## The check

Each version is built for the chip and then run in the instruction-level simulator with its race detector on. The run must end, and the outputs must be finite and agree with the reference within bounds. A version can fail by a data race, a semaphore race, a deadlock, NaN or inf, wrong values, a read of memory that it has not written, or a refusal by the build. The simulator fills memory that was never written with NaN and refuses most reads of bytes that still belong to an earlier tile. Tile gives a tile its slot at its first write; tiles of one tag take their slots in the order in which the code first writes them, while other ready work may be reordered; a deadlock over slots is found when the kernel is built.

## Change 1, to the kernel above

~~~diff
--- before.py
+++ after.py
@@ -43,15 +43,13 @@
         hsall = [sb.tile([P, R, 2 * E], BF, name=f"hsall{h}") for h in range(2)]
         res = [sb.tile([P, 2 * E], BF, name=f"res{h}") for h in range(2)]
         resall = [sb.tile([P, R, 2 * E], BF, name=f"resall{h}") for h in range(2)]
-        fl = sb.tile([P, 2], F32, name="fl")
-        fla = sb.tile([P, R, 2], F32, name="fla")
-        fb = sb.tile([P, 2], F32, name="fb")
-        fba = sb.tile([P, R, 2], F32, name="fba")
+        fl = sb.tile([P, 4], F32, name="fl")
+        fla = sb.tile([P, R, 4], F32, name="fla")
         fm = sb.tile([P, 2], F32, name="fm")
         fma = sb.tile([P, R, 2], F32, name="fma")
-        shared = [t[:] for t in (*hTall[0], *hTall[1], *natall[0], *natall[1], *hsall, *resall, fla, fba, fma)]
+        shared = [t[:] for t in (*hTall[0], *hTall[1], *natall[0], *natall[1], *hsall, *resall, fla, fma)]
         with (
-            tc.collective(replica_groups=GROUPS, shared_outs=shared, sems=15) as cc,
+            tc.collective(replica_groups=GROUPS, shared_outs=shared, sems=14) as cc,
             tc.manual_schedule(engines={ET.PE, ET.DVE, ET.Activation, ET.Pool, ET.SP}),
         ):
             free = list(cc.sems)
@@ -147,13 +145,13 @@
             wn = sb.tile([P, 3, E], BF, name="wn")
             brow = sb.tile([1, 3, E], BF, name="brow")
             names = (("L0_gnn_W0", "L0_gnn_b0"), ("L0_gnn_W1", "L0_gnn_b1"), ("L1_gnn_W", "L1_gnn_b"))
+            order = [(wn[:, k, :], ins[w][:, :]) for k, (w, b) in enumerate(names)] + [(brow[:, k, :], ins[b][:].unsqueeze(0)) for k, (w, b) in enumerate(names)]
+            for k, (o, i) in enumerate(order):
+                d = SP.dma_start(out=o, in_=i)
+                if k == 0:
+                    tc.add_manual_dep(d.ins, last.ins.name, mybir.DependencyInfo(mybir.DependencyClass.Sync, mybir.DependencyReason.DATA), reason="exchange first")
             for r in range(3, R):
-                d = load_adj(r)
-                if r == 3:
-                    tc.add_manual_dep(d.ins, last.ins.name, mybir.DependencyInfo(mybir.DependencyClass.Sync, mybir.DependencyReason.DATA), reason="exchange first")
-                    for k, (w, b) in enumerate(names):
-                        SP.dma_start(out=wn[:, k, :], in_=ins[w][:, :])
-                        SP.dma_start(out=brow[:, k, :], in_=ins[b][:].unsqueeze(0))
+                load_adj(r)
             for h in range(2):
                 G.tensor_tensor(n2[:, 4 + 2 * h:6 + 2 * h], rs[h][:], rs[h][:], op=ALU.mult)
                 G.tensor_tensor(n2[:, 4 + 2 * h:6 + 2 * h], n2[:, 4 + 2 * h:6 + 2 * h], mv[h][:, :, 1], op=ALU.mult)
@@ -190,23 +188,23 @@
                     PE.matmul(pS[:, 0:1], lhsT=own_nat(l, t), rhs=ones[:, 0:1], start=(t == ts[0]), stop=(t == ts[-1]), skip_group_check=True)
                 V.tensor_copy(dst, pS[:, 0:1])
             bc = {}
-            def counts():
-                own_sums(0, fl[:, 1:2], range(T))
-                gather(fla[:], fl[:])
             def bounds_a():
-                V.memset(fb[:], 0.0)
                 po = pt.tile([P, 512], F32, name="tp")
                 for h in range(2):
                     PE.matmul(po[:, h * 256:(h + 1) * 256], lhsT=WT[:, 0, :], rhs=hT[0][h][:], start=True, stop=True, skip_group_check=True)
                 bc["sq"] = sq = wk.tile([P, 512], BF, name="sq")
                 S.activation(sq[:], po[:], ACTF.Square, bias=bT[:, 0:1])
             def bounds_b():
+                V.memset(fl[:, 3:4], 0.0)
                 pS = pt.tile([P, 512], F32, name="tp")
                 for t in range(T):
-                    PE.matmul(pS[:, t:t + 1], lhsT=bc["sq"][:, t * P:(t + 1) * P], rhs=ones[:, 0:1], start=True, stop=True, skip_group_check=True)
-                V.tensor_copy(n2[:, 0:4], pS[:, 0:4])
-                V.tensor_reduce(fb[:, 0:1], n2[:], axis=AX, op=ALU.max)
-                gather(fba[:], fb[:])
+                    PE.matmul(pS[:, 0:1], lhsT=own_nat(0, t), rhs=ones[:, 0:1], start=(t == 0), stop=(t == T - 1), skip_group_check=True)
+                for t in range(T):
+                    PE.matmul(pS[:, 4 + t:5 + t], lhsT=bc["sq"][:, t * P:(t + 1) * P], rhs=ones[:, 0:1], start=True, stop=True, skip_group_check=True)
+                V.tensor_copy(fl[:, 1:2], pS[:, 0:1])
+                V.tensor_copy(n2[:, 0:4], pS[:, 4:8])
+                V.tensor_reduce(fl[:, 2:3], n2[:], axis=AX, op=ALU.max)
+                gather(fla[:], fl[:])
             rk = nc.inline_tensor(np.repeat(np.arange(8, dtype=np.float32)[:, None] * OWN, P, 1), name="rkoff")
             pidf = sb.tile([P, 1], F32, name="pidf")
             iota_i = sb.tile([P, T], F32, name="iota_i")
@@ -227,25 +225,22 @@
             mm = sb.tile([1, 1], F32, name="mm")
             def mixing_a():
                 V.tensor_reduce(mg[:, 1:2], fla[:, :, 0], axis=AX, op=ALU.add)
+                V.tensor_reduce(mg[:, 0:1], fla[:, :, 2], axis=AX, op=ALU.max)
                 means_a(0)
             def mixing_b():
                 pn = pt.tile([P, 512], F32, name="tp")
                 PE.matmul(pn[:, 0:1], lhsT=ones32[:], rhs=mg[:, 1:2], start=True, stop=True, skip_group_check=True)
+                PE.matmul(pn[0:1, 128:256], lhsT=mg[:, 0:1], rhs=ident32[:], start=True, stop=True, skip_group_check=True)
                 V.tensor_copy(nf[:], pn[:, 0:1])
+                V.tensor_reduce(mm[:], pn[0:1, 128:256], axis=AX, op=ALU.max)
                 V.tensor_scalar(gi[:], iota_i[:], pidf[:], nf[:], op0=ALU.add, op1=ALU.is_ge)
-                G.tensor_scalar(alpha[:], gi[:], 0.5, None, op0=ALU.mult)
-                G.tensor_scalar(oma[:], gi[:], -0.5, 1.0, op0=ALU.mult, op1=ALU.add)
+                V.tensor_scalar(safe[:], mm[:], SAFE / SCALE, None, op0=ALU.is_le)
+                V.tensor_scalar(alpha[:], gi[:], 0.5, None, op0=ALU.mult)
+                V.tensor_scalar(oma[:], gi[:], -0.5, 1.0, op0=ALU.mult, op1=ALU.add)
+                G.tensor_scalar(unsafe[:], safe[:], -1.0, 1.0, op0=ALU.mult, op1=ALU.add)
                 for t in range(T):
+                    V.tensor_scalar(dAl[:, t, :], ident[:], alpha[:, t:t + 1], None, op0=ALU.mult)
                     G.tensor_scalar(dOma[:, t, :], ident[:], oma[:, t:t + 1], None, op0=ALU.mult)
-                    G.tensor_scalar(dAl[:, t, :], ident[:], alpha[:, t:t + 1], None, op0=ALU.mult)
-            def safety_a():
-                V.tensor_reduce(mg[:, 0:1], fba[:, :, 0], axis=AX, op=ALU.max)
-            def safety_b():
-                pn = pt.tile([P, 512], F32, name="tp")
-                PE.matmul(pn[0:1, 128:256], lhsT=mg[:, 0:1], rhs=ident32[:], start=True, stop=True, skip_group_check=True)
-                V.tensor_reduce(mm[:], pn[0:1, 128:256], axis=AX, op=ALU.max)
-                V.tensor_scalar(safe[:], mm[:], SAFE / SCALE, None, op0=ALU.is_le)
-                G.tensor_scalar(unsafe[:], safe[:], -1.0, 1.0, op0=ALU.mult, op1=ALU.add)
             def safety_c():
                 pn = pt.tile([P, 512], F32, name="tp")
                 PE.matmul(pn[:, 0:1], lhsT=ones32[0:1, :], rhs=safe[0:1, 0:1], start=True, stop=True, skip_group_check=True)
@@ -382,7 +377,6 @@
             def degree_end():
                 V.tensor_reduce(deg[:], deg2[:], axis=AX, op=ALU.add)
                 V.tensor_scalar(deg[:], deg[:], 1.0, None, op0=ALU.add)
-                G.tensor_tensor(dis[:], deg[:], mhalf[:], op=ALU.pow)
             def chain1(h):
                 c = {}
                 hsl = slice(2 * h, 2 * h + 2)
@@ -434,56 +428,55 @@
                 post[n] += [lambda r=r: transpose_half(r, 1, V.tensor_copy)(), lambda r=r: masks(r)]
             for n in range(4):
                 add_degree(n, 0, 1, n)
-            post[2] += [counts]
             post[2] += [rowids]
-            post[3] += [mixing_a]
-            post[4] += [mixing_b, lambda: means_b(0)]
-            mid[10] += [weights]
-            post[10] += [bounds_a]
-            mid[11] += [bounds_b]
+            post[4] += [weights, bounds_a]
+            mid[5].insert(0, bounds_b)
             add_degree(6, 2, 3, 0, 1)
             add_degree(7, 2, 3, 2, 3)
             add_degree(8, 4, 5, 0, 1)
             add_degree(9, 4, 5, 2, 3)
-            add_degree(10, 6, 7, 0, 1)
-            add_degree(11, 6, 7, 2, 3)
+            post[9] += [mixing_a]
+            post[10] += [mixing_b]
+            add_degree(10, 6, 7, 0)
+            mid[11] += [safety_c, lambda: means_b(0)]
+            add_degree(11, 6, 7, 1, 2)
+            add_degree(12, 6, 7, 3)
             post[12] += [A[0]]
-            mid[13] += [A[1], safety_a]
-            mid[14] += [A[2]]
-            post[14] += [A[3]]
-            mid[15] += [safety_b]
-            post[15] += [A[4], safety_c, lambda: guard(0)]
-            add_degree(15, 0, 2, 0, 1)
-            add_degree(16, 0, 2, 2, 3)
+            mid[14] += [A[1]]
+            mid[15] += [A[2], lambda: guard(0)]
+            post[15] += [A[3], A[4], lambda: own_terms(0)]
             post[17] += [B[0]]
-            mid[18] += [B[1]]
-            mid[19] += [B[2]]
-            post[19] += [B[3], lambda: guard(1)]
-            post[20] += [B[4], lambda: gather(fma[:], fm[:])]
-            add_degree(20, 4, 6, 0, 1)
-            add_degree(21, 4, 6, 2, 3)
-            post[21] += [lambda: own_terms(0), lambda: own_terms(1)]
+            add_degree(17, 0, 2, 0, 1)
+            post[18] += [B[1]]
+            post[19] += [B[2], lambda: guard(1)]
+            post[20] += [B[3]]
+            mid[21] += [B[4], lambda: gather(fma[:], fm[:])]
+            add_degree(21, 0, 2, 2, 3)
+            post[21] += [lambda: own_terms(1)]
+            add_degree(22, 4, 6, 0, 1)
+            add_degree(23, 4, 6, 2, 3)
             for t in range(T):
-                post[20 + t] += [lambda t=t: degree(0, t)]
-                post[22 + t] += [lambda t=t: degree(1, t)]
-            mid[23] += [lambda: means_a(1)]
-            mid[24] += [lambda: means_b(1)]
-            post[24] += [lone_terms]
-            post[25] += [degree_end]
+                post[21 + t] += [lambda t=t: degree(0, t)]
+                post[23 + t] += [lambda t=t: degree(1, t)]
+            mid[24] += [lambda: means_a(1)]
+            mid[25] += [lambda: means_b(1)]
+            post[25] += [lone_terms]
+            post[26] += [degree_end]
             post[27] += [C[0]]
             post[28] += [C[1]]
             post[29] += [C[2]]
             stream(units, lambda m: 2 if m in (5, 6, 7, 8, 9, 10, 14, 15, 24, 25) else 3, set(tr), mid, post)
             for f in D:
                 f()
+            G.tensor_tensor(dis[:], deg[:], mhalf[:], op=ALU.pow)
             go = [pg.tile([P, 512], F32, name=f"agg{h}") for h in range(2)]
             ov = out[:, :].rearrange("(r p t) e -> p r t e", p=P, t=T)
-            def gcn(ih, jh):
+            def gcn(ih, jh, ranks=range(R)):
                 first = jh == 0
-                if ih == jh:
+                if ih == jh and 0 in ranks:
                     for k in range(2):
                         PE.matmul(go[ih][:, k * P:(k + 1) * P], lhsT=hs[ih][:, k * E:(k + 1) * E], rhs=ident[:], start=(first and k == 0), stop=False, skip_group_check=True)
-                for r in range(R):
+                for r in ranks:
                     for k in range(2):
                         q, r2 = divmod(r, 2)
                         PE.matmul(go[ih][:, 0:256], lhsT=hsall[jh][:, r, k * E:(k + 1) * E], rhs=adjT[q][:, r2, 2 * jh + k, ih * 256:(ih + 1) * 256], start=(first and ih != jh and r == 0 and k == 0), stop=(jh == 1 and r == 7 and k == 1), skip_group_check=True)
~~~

= = = = = = =

### WHAT IS REQUIRED:
Beginning at the line with "q, r2 = divmod(r, 2)" and ending at the last line of the entries, print every line exactly.

### SOLUTION BELOW:
                         q, r2 = divmod(r, 2)
                         PE.matmul(go[ih][:, 0:256], lhsT=hsall[jh][:, r, k * E:(k + 1) * E], rhs=adjT[q][:, r2, 2 * jh + k, ih * 256:(ih + 1) * 256], start=(first and ih != jh and r == 0 and k == 0), stop=(jh == 1 and r == 7 and k == 1), skip_group_check=True)
~~~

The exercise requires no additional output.